Task details: Each line from the opening of the records that follow to the line with "k1, k2, k3, k4, k5" needs to be written out exactly. Add nothing.
(Data listing Opens)
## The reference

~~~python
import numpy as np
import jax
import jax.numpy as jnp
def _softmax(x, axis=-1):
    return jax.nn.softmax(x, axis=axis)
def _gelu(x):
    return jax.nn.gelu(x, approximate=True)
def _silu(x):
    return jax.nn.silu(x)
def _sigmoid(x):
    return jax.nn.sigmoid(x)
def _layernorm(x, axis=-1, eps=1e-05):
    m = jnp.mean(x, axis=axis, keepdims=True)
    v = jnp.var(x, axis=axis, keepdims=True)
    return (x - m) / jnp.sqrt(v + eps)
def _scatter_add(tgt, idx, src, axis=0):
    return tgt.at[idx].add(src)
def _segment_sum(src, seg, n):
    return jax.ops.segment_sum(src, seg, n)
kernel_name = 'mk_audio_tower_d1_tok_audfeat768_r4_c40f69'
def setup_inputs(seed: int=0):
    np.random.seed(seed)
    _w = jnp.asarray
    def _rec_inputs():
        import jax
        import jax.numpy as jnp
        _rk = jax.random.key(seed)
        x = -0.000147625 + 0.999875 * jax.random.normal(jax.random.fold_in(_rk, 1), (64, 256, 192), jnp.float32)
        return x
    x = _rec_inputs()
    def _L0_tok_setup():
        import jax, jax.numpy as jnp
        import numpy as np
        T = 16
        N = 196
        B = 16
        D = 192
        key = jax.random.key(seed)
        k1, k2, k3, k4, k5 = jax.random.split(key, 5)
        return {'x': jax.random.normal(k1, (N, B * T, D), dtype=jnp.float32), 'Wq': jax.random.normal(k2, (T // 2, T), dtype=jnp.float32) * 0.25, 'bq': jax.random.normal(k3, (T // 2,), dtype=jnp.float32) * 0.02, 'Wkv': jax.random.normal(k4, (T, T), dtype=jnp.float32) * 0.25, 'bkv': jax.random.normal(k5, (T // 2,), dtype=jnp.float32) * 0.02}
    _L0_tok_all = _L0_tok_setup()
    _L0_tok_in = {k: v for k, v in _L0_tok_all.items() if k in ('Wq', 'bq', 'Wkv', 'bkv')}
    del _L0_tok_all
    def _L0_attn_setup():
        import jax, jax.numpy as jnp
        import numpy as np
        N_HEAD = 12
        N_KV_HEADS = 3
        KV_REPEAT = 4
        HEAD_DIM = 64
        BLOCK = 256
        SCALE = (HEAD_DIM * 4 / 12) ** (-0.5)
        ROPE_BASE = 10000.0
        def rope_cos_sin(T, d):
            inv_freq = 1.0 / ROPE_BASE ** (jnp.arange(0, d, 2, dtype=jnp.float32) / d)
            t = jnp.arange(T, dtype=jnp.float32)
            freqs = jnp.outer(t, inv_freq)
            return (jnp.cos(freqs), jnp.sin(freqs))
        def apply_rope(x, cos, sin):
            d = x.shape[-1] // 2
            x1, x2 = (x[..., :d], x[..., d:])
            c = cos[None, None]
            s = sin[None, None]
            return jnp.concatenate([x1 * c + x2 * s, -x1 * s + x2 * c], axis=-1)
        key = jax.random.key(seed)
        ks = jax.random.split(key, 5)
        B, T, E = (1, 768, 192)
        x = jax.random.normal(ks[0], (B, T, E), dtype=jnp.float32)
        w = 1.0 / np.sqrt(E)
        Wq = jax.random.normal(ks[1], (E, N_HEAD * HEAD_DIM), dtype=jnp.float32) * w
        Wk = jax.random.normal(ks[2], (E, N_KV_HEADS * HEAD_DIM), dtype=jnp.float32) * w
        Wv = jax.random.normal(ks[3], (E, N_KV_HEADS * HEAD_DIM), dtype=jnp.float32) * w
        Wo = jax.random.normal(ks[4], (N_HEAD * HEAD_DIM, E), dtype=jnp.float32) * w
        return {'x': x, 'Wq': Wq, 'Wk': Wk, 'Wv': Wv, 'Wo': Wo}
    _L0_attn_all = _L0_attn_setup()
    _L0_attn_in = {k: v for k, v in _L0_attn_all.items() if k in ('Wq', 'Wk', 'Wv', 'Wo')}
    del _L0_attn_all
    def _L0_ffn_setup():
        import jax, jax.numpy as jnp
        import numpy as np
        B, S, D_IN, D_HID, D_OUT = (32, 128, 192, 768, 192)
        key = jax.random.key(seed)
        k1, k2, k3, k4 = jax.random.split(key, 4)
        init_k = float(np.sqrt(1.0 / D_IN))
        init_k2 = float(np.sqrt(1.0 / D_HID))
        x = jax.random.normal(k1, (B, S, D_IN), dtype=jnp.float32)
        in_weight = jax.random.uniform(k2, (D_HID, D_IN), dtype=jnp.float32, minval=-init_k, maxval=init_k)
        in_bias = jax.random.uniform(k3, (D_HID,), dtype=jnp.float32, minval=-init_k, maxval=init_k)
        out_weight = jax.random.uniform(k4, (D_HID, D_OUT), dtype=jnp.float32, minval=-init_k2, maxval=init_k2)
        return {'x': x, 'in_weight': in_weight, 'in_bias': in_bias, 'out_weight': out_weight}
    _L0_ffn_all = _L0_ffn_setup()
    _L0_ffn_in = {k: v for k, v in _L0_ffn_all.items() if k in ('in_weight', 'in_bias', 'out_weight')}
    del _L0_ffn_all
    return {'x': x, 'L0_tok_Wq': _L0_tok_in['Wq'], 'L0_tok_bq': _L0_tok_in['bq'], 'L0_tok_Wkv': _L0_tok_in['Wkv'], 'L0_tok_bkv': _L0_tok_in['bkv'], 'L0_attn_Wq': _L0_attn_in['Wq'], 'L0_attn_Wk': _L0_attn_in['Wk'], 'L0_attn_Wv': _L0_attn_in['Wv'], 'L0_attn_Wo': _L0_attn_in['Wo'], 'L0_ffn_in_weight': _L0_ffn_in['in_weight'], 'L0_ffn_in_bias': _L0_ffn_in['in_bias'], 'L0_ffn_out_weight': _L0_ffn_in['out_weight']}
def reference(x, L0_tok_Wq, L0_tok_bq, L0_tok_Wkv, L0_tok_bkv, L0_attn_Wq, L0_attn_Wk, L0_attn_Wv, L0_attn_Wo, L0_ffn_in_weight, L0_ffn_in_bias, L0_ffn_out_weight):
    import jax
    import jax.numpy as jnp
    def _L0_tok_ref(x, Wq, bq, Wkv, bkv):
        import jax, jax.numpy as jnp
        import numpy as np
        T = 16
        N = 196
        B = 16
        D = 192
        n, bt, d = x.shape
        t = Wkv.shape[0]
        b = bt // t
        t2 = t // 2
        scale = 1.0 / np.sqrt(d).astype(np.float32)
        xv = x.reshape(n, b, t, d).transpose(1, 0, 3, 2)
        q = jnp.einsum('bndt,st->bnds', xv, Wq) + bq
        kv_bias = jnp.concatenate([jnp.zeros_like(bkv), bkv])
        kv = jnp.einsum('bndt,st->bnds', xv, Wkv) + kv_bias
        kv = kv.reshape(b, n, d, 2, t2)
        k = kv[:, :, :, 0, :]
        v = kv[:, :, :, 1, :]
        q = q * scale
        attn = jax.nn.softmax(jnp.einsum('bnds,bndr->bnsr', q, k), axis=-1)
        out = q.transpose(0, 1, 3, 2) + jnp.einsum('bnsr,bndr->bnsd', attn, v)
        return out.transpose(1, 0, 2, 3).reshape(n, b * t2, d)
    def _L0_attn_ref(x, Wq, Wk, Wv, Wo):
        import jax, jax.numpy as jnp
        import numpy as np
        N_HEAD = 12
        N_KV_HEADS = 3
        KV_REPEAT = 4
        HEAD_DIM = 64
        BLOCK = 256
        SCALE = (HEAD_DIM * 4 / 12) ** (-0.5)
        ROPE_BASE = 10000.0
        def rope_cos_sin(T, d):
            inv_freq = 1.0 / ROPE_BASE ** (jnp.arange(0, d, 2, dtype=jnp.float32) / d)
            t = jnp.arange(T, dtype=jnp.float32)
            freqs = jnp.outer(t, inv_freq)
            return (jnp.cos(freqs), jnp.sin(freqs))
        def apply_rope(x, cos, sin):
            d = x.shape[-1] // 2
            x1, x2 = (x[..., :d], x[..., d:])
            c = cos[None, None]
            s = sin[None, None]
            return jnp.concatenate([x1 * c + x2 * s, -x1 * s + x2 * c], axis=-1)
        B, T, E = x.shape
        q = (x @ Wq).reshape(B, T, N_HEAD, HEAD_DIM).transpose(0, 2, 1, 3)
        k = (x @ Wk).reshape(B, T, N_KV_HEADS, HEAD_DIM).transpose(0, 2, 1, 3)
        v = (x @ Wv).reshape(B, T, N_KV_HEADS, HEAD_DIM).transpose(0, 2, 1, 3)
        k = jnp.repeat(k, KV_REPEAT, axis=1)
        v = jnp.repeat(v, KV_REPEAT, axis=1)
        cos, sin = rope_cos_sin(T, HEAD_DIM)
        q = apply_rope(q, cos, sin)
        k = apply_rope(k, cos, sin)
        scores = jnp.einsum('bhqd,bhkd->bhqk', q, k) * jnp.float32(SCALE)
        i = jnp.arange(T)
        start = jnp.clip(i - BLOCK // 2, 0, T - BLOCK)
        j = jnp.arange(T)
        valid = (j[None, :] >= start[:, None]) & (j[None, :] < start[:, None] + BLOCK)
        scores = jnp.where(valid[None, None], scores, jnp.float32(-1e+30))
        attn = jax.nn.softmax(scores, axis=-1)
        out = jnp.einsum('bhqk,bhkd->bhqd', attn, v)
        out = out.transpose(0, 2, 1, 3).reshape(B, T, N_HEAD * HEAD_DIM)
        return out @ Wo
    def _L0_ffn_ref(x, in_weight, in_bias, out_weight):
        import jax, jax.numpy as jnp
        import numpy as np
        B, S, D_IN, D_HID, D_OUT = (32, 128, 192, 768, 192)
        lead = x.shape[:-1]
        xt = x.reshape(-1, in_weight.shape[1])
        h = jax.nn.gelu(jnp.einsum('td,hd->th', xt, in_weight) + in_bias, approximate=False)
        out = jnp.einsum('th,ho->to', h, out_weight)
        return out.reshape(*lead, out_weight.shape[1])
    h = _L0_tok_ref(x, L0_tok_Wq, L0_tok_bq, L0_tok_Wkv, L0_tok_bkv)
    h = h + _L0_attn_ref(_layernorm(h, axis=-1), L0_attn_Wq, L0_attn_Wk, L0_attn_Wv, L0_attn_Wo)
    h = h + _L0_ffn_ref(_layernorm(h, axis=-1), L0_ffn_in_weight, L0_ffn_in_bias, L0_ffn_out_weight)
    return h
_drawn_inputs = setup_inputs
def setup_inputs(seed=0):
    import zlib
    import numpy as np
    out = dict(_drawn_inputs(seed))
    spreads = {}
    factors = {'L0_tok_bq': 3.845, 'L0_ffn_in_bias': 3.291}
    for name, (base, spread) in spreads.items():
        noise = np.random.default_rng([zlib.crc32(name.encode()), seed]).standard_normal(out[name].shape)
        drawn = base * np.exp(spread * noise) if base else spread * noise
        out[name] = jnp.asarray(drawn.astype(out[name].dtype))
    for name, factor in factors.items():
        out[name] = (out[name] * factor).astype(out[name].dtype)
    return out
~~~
(Data listing Closes)
Solution:
## The reference

~~~python
import numpy as np
import jax
import jax.numpy as jnp
def _softmax(x, axis=-1):
    return jax.nn.softmax(x, axis=axis)
def _gelu(x):
    return jax.nn.gelu(x, approximate=True)
def _silu(x):
    return jax.nn.silu(x)
def _sigmoid(x):
    return jax.nn.sigmoid(x)
def _layernorm(x, axis=-1, eps=1e-05):
    m = jnp.mean(x, axis=axis, keepdims=True)
    v = jnp.var(x, axis=axis, keepdims=True)
    return (x - m) / jnp.sqrt(v + eps)
def _scatter_add(tgt, idx, src, axis=0):
    return tgt.at[idx].add(src)
def _segment_sum(src, seg, n):
    return jax.ops.segment_sum(src, seg, n)
kernel_name = 'mk_audio_tower_d1_tok_audfeat768_r4_c40f69'
def setup_inputs(seed: int=0):
    np.random.seed(seed)
    _w = jnp.asarray
    def _rec_inputs():
        import jax
        import jax.numpy as jnp
        _rk = jax.random.key(seed)
        x = -0.000147625 + 0.999875 * jax.random.normal(jax.random.fold_in(_rk, 1), (64, 256, 192), jnp.float32)
        return x
    x = _rec_inputs()
    def _L0_tok_setup():
        import jax, jax.numpy as jnp
        import numpy as np
        T = 16
        N = 196
        B = 16
        D = 192
        key = jax.random.key(seed)
        k1, k2, k3, k4, k5 = jax.random.split(key, 5)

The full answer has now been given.